I don't see it happening. Even if AMD released a chip 50% faster than intel right now, it wouldn't change anything for 99% of the consumer users of PCs. They don't have applications that can use the speed. How much faster will my web page load with it?
You're thinking from an enthusiast standpoint, from a general user standpoint who just does wordprocessing, webbrowsing, listens to music/youtube, you can still use core2duo and do all of those things easily. I STILL do. My Haswell machine is strictly for gaming and storing media. If I want to browse the internet, I have my laptop and I don't need a new one because this one is still able to do everything I need.

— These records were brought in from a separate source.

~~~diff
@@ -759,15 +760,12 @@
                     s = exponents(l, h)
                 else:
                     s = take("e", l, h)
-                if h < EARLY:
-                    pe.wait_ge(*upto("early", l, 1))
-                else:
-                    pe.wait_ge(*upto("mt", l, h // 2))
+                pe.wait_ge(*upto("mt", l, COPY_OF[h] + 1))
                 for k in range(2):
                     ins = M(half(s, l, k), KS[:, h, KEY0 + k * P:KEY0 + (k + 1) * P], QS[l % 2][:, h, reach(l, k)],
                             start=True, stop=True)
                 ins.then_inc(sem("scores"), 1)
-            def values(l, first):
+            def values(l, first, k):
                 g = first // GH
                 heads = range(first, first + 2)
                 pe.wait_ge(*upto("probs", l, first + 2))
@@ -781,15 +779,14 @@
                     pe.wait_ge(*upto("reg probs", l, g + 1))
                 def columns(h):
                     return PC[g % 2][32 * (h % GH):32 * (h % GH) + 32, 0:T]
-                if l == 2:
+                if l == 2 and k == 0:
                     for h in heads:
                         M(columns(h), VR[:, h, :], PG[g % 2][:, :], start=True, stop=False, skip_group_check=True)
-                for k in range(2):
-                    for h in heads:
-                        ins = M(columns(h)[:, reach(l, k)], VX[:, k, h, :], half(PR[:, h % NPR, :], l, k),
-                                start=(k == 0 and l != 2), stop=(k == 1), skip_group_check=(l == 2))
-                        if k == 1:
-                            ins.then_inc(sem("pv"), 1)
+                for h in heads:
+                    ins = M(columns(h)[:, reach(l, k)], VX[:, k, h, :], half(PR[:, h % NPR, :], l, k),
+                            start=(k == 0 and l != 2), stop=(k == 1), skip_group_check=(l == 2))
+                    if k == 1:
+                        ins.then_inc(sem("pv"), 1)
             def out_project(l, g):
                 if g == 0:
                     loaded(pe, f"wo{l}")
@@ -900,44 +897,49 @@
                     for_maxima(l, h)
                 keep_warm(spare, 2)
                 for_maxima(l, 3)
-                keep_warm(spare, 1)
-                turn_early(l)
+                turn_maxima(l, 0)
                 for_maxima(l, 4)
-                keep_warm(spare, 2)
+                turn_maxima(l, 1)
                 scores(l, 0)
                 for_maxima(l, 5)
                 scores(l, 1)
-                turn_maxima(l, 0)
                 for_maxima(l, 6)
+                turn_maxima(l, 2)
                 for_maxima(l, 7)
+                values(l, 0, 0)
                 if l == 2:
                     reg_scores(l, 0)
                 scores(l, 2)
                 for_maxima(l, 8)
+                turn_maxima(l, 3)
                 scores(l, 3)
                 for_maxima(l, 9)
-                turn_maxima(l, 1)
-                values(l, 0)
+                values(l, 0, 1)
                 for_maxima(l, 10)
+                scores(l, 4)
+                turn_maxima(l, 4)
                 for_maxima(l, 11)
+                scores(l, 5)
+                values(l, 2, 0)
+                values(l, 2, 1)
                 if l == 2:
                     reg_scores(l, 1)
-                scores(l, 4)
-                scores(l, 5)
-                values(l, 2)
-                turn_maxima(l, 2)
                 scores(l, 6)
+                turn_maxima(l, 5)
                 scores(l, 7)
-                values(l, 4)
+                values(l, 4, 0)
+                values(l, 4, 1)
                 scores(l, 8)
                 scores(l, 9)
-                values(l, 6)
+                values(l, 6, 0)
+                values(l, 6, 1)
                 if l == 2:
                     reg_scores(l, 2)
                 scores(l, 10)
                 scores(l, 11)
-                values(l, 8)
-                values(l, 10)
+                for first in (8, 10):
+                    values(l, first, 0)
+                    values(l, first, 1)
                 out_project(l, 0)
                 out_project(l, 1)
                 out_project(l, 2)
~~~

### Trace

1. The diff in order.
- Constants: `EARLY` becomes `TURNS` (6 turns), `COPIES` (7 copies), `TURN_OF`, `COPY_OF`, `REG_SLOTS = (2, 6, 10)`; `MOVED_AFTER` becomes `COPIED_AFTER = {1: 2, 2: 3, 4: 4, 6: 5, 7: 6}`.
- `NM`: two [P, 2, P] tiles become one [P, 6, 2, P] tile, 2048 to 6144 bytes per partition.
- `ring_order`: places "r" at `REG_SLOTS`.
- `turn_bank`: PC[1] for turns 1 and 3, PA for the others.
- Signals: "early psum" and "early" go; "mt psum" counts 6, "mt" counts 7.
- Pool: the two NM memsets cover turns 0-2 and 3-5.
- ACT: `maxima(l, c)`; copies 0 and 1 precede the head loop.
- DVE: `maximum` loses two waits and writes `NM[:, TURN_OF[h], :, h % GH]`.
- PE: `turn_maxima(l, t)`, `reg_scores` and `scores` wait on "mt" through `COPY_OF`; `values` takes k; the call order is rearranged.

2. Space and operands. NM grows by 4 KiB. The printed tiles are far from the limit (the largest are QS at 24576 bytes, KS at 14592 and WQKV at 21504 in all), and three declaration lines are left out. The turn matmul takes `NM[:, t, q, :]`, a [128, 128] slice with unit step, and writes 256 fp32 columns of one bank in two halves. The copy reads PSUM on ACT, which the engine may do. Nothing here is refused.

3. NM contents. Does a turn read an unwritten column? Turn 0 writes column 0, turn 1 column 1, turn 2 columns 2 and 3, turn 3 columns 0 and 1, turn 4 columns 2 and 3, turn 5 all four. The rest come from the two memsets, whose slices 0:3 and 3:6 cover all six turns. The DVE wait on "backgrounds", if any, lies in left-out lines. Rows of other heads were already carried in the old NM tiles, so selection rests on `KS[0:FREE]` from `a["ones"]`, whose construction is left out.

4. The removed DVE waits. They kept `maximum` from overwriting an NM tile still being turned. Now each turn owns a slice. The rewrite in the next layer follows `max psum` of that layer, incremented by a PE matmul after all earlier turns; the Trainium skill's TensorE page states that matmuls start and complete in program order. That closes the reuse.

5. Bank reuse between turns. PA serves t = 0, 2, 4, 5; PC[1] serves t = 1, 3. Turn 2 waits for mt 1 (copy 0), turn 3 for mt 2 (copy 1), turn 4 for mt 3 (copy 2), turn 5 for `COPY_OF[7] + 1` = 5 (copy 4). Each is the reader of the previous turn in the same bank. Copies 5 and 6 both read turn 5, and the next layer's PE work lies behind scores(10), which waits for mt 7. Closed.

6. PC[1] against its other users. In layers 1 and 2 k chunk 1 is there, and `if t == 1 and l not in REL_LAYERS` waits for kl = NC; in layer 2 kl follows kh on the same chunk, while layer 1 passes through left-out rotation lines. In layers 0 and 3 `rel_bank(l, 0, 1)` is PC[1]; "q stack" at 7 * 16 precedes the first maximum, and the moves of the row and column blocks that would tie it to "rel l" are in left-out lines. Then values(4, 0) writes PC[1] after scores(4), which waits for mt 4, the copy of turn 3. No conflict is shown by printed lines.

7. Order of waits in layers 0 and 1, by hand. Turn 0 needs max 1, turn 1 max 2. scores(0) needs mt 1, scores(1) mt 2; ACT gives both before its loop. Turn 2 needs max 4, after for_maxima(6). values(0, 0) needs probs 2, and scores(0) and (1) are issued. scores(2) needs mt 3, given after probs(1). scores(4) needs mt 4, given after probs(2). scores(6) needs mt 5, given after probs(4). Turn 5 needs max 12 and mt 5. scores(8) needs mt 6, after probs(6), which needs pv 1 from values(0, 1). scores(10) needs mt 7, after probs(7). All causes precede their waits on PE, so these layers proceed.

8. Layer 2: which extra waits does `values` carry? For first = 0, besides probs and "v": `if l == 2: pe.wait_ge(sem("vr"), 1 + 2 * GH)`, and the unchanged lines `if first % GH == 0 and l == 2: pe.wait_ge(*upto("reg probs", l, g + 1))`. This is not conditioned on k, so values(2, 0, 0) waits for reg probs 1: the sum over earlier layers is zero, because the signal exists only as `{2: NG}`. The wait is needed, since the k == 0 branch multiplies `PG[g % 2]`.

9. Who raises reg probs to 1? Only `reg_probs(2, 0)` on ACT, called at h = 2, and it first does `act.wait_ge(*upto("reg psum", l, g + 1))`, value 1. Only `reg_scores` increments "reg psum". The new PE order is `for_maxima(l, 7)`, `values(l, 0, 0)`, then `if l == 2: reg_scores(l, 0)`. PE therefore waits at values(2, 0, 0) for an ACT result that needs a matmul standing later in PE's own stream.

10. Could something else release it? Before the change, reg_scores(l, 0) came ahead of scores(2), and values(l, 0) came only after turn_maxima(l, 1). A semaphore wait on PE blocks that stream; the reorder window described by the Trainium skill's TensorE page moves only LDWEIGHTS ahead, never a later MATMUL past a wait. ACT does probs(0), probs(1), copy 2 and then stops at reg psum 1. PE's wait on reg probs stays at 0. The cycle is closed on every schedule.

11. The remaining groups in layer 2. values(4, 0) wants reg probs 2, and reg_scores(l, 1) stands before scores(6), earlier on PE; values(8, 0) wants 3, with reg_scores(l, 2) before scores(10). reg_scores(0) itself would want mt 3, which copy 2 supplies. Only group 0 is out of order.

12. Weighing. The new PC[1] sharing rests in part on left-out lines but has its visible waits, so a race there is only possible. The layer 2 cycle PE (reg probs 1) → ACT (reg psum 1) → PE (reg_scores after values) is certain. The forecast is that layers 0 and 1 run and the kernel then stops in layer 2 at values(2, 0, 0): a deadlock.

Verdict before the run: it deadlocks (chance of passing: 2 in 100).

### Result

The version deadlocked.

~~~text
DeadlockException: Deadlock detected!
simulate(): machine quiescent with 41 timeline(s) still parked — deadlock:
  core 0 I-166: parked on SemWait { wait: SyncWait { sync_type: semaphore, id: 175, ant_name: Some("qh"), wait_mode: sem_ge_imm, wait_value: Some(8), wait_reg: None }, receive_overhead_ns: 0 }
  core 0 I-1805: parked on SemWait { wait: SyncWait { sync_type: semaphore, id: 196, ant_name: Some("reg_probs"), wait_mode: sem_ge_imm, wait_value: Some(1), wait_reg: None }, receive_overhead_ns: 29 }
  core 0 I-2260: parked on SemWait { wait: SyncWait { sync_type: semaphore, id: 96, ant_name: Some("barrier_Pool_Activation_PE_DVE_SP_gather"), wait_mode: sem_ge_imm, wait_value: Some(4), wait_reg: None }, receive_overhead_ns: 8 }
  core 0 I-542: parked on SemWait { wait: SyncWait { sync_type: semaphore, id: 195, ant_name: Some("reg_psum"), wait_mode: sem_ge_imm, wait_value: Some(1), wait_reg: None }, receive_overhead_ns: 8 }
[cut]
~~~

If AMD focuses on performance, they will fall FURTHER behind intel.
Desktop PC sales are declining like mad. You want AMD to focus on a declining market?
Tablets, Laptops, Mini PCs, Phones are where sales are being made. Not performance parts.
AMD needs to focus on getting their power consumption down so that they can be viable in those markets. They are doing this already. When the power consumption is low, combined with AMD's low costs, and good enough performance, they'll do much better and be viable alternatives for OEMs, maybe even preferred, to put into the markets that are growing.
Stating that AMD should be worried about outperforming intel in performance is just shortsighted, even backwards thinking. This all mattered 8 years ago. The second Core2Duo released, we stopped seeing much of the benefits of high performance CPUs in anything other than gaming, servers, etc.
Word Processing, Web Browsing, etc general computing, won't see a boost because you release a much faster CPU. Neither AMD nor intel care about a dying market, so I don't see why you think any of what you said would happen.
I won't be buying one. I am currently running an e6400 and playing games at 1920x1200. Bought an SSD a year ago so games would load faster and have been fine up until some of this year's games (Neverwinter MMO is an example).
Based on the reviews I've seen unless you really need the newer tech I'm shooting for a 2500k. Seems to be the cheapest option for me to run games well. I thought about just getting a q6600 since I would only need the CPU but I don't think that is going to be enough.
Point proven just look at the amount of people on sandybridge or before. A much lower percentage of software stresses the CPU, so much less emphasis on CPU speed and more on efficiency.